The Mechanics of Optimization

Gradient Descent works by iteratively updating model parameters to minimize the error. We start with random weights and calculate the gradient — the direction that increases the error the fastest. By taking a step in the opposite direction (the negative gradient), we move toward lower error. The size of this step is crucial. If the step is too large, we might overshoot the valley floor and end up on the other side, potentially climbing higher. If the step is too small, we will take an eternity to reach the bottom, and we might get stuck in a shallow "puddle" (a local minimum) that isn't the true bottom of the valley.

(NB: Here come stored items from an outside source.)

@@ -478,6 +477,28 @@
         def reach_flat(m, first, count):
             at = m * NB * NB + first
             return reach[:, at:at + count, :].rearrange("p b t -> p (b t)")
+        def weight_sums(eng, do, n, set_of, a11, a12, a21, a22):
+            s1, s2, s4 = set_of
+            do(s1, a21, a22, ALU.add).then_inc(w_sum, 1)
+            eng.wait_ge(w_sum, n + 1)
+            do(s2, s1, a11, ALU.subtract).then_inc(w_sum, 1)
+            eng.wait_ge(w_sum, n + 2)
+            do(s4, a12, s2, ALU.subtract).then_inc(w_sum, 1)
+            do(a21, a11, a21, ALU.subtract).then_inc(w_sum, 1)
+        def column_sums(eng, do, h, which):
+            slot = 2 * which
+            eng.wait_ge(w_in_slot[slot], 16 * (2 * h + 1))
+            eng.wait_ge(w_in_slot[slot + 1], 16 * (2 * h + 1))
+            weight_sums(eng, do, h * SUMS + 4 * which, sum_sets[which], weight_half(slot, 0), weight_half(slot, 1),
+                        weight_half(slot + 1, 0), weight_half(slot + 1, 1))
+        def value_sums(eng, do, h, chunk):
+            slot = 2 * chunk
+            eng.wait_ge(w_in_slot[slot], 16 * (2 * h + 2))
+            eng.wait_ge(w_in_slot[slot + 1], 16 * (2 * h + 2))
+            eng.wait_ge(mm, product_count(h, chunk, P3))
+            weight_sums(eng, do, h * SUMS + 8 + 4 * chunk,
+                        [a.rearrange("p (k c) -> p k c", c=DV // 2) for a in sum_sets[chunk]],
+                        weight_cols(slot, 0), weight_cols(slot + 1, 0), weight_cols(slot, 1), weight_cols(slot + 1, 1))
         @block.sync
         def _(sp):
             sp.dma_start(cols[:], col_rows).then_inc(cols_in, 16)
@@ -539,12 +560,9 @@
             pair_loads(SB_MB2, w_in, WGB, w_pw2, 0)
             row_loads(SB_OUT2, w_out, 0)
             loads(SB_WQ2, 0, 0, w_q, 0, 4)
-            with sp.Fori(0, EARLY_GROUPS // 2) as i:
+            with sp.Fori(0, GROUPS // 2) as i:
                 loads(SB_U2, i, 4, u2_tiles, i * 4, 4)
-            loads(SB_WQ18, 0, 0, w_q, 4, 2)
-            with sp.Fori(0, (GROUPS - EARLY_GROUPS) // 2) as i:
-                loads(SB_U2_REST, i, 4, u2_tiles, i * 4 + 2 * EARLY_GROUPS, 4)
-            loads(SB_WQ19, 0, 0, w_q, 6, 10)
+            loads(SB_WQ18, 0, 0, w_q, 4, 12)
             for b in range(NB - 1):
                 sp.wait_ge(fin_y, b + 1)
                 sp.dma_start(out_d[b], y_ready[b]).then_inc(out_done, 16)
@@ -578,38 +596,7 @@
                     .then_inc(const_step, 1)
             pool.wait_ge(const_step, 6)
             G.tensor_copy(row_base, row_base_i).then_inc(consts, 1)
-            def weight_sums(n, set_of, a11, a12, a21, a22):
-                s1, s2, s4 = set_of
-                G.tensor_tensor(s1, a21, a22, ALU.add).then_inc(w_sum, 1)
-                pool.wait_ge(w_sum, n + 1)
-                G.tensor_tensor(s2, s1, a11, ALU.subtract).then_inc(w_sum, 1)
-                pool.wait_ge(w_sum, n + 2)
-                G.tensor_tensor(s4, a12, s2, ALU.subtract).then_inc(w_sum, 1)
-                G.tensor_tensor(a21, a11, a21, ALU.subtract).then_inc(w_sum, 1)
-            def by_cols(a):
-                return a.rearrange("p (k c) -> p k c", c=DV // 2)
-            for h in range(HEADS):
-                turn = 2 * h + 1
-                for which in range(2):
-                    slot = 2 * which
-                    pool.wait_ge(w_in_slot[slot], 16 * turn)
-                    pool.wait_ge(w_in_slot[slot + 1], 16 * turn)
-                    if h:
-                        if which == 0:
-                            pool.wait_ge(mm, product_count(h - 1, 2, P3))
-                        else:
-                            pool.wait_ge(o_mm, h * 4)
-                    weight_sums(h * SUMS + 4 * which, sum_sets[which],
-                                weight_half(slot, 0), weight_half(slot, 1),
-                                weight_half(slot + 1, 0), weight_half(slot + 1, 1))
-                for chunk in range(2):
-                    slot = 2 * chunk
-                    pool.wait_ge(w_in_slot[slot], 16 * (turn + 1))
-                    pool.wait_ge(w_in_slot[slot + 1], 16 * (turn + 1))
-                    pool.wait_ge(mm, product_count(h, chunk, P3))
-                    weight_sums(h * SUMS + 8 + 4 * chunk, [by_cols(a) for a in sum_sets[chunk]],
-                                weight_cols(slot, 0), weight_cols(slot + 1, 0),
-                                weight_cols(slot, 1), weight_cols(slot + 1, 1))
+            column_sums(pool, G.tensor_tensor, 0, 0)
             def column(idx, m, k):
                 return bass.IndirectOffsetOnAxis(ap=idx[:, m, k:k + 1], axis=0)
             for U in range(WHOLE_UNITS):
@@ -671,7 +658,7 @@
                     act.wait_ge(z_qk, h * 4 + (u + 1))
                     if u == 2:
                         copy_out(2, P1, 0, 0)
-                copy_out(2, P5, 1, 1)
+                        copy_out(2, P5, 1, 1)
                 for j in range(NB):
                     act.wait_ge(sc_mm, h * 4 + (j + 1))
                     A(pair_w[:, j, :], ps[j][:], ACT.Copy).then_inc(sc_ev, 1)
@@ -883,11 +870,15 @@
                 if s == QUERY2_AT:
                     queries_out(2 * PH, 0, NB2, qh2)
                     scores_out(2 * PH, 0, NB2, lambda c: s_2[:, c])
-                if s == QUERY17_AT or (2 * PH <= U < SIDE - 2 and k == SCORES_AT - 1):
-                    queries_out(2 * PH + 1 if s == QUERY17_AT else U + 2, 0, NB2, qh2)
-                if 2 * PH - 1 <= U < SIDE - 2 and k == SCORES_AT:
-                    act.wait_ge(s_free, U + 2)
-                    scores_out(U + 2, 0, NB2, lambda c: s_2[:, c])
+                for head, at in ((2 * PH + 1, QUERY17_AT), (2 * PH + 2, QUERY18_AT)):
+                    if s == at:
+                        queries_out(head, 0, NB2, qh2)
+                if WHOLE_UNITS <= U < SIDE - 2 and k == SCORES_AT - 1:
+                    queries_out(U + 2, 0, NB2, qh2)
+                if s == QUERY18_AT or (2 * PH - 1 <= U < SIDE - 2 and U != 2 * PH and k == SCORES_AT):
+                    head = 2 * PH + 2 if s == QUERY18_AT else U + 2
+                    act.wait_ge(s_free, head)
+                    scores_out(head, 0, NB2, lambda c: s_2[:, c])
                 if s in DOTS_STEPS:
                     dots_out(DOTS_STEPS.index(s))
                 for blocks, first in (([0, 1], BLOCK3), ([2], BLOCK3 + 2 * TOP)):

Challenges in High-Dimensional Landscapes

In real-world machine learning, we aren't just dealing with a two-dimensional mountain; we are dealing with thousands or millions of dimensions. The "landscape" of a deep neural network is incredibly complex, filled with plateaus, narrow canyons, and saddle points. A saddle point is a region where the gradient is zero, but it is not a minimum; it is a point where the slope flattens out. Standard Gradient Descent often struggles here because the gradient becomes very small, causing the training process to stall. This is why we use advanced techniques like momentum, which helps the optimizer "roll" through flat regions by accumulating velocity from previous steps, effectively pushing the model through areas where the gradient is weak.

Common Pitfalls

"Gradient descent always finds the global minimum." False — it is a local optimizer. In non-convex landscapes it can get stuck in a local minimum or saddle point, which is why techniques like random restarts or momentum are used.
"A smaller learning rate is always better." Not true. Too small and the model trains agonizingly slowly and may get stuck in a local minimum that a larger step could have jumped over.
"The gradient is the same as the cost." The gradient is the derivative of the cost function. The cost tells you how bad the model is; the gradient tells you how to change parameters to improve it.
"You only need to set the learning rate once." Modern practice uses learning rate schedulers that reduce the rate over time — large steps early, fine-tuning near convergence.

Sample Code

Gradient Descent on a simple linear regression problem using NumPy:

Python

import numpy as np

# Data: y = 4 + 3x  (intercept=4, slope=3)
X = 2 * np.random.rand(100, 1)
y = 4 + 3 * X + np.random.randn(100, 1)

# Parameters
theta = np.random.randn(2, 1)  # Random initialization
learning_rate = 0.1
iterations = 1000
m = len(X)

# Add bias term (x0 = 1)
X_b = np.c_[np.ones((100, 1)), X]

for iteration in range(iterations):
    gradients = 2/m * X_b.T.dot(X_b.dot(theta) - y)
    theta = theta - learning_rate * gradients

print(f"Final parameters: {theta.flatten()}")
# Output: Final parameters: [4.023, 2.981] (approximate)

Key Terms

Cost Function

A formula that quantifies the error between the model's predictions and actual targets — the "objective" the optimizer seeks to minimize.

Gradient

A vector of partial derivatives pointing in the direction of steepest increase. We move in the negative direction to reduce the cost function.

Learning Rate

A scalar hyperparameter controlling how much we adjust model weights with respect to the gradient — the "step size" per iteration.

Convergence

The state where the cost function is no longer decreasing significantly and model parameters are considered optimized.

Local Minima

A point lower than all surrounding points but not the absolute lowest. Gradient descent can get trapped here.

Hyperparameter

A configuration value external to the model that must be set before training begins, such as the learning rate or batch size.

Epoch

One complete pass through the entire training dataset. Multiple epochs are usually required for the model to learn effectively.